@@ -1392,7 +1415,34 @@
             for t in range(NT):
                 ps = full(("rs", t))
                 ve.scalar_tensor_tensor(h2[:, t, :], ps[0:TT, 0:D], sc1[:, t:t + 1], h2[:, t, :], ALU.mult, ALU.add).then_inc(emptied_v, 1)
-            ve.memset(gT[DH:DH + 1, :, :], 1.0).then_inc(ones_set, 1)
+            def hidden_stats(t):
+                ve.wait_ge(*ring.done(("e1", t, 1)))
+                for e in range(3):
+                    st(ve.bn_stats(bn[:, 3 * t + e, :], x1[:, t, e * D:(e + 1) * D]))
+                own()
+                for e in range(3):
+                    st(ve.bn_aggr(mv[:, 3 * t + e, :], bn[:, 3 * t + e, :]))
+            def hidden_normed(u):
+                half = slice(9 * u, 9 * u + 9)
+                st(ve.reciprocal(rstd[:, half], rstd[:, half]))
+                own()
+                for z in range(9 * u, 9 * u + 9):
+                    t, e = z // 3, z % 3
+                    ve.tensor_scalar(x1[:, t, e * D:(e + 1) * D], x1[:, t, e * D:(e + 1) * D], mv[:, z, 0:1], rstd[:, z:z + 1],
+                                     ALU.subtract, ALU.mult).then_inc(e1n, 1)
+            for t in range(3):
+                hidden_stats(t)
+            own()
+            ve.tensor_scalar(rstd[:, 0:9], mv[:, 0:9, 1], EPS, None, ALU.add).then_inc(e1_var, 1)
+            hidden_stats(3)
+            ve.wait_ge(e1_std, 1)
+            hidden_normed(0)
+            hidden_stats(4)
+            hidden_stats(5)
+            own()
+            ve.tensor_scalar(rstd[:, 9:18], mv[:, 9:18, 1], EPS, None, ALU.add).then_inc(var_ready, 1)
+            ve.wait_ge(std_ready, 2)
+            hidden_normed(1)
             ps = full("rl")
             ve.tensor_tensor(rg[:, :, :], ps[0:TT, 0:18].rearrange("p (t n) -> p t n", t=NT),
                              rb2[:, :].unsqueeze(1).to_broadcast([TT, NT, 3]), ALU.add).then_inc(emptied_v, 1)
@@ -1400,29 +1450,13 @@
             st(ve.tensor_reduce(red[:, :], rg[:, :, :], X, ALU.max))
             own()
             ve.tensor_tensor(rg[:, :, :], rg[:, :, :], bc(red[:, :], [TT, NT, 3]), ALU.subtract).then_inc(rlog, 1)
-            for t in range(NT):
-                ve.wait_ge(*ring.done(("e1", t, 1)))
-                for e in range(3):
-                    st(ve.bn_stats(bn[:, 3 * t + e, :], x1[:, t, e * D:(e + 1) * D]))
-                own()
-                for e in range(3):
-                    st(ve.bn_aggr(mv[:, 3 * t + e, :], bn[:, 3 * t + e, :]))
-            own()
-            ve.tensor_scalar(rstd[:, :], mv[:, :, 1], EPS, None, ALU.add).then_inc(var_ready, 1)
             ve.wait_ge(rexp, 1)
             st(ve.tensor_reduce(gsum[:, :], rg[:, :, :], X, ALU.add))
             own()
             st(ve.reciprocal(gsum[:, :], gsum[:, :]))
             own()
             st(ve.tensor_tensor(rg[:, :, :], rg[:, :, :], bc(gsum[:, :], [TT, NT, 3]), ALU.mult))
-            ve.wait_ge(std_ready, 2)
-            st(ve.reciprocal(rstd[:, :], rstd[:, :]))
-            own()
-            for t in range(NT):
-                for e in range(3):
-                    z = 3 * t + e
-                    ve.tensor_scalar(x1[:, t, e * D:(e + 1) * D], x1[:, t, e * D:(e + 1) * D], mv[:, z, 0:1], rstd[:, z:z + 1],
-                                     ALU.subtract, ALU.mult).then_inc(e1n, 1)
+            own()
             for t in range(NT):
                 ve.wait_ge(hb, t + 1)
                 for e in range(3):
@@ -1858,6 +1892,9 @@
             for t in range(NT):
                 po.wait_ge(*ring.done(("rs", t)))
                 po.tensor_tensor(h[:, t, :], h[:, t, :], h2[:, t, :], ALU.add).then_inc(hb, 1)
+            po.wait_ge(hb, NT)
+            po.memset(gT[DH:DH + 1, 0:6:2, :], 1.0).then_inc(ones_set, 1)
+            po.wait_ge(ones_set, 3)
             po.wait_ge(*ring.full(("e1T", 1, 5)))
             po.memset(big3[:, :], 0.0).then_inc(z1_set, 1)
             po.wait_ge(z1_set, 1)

### What this task involves
What you write must match the records above line for line.

### Output below
@@ -1392,7 +1415,34 @@
             for t in range(NT):
                 ps = full(("rs", t))
                 ve.scalar_tensor_tensor(h2[:, t, :], ps[0:TT, 0:D], sc1[:, t:t + 1], h2[:, t, :], ALU.mult, ALU.add).then_inc(emptied_v, 1)
-            ve.memset(gT[DH:DH + 1, :, :], 1.0).then_inc(ones_set, 1)
+            def hidden_stats(t):
+                ve.wait_ge(*ring.done(("e1", t, 1)))
+                for e in range(3):
+                    st(ve.bn_stats(bn[:, 3 * t + e, :], x1[:, t, e * D:(e + 1) * D]))
+                own()
+                for e in range(3):
+                    st(ve.bn_aggr(mv[:, 3 * t + e, :], bn[:, 3 * t + e, :]))
+            def hidden_normed(u):
+                half = slice(9 * u, 9 * u + 9)
+                st(ve.reciprocal(rstd[:, half], rstd[:, half]))
+                own()
+                for z in range(9 * u, 9 * u + 9):
+                    t, e = z // 3, z % 3
+                    ve.tensor_scalar(x1[:, t, e * D:(e + 1) * D], x1[:, t, e * D:(e + 1) * D], mv[:, z, 0:1], rstd[:, z:z + 1],
+                                     ALU.subtract, ALU.mult).then_inc(e1n, 1)
+            for t in range(3):
+                hidden_stats(t)
+            own()
+            ve.tensor_scalar(rstd[:, 0:9], mv[:, 0:9, 1], EPS, None, ALU.add).then_inc(e1_var, 1)
+            hidden_stats(3)
+            ve.wait_ge(e1_std, 1)
+            hidden_normed(0)
+            hidden_stats(4)
+            hidden_stats(5)
+            own()
+            ve.tensor_scalar(rstd[:, 9:18], mv[:, 9:18, 1], EPS, None, ALU.add).then_inc(var_ready, 1)
+            ve.wait_ge(std_ready, 2)
+            hidden_normed(1)
             ps = full("rl")
             ve.tensor_tensor(rg[:, :, :], ps[0:TT, 0:18].rearrange("p (t n) -> p t n", t=NT),
                              rb2[:, :].unsqueeze(1).to_broadcast([TT, NT, 3]), ALU.add).then_inc(emptied_v, 1)
@@ -1400,29 +1450,13 @@
             st(ve.tensor_reduce(red[:, :], rg[:, :, :], X, ALU.max))
             own()
             ve.tensor_tensor(rg[:, :, :], rg[:, :, :], bc(red[:, :], [TT, NT, 3]), ALU.subtract).then_inc(rlog, 1)
-            for t in range(NT):
-                ve.wait_ge(*ring.done(("e1", t, 1)))
-                for e in range(3):
-                    st(ve.bn_stats(bn[:, 3 * t + e, :], x1[:, t, e * D:(e + 1) * D]))
-                own()
-                for e in range(3):
-                    st(ve.bn_aggr(mv[:, 3 * t + e, :], bn[:, 3 * t + e, :]))
-            own()
-            ve.tensor_scalar(rstd[:, :], mv[:, :, 1], EPS, None, ALU.add).then_inc(var_ready, 1)
             ve.wait_ge(rexp, 1)
             st(ve.tensor_reduce(gsum[:, :], rg[:, :, :], X, ALU.add))
             own()
             st(ve.reciprocal(gsum[:, :], gsum[:, :]))
             own()
             st(ve.tensor_tensor(rg[:, :, :], rg[:, :, :], bc(gsum[:, :], [TT, NT, 3]), ALU.mult))
-            ve.wait_ge(std_ready, 2)
-            st(ve.reciprocal(rstd[:, :], rstd[:, :]))
-            own()
-            for t in range(NT):
-                for e in range(3):
-                    z = 3 * t + e
-                    ve.tensor_scalar(x1[:, t, e * D:(e + 1) * D], x1[:, t, e * D:(e + 1) * D], mv[:, z, 0:1], rstd[:, z:z + 1],
-                                     ALU.subtract, ALU.mult).then_inc(e1n, 1)
+            own()
             for t in range(NT):
                 ve.wait_ge(hb, t + 1)
                 for e in range(3):
@@ -1858,6 +1892,9 @@
             for t in range(NT):
                 po.wait_ge(*ring.done(("rs", t)))
                 po.tensor_tensor(h[:, t, :], h[:, t, :], h2[:, t, :], ALU.add).then_inc(hb, 1)
+            po.wait_ge(hb, NT)
+            po.memset(gT[DH:DH + 1, 0:6:2, :], 1.0).then_inc(ones_set, 1)
+            po.wait_ge(ones_set, 3)
             po.wait_ge(*ring.full(("e1T", 1, 5)))
             po.memset(big3[:, :], 0.0).then_inc(z1_set, 1)
             po.wait_ge(z1_set, 1)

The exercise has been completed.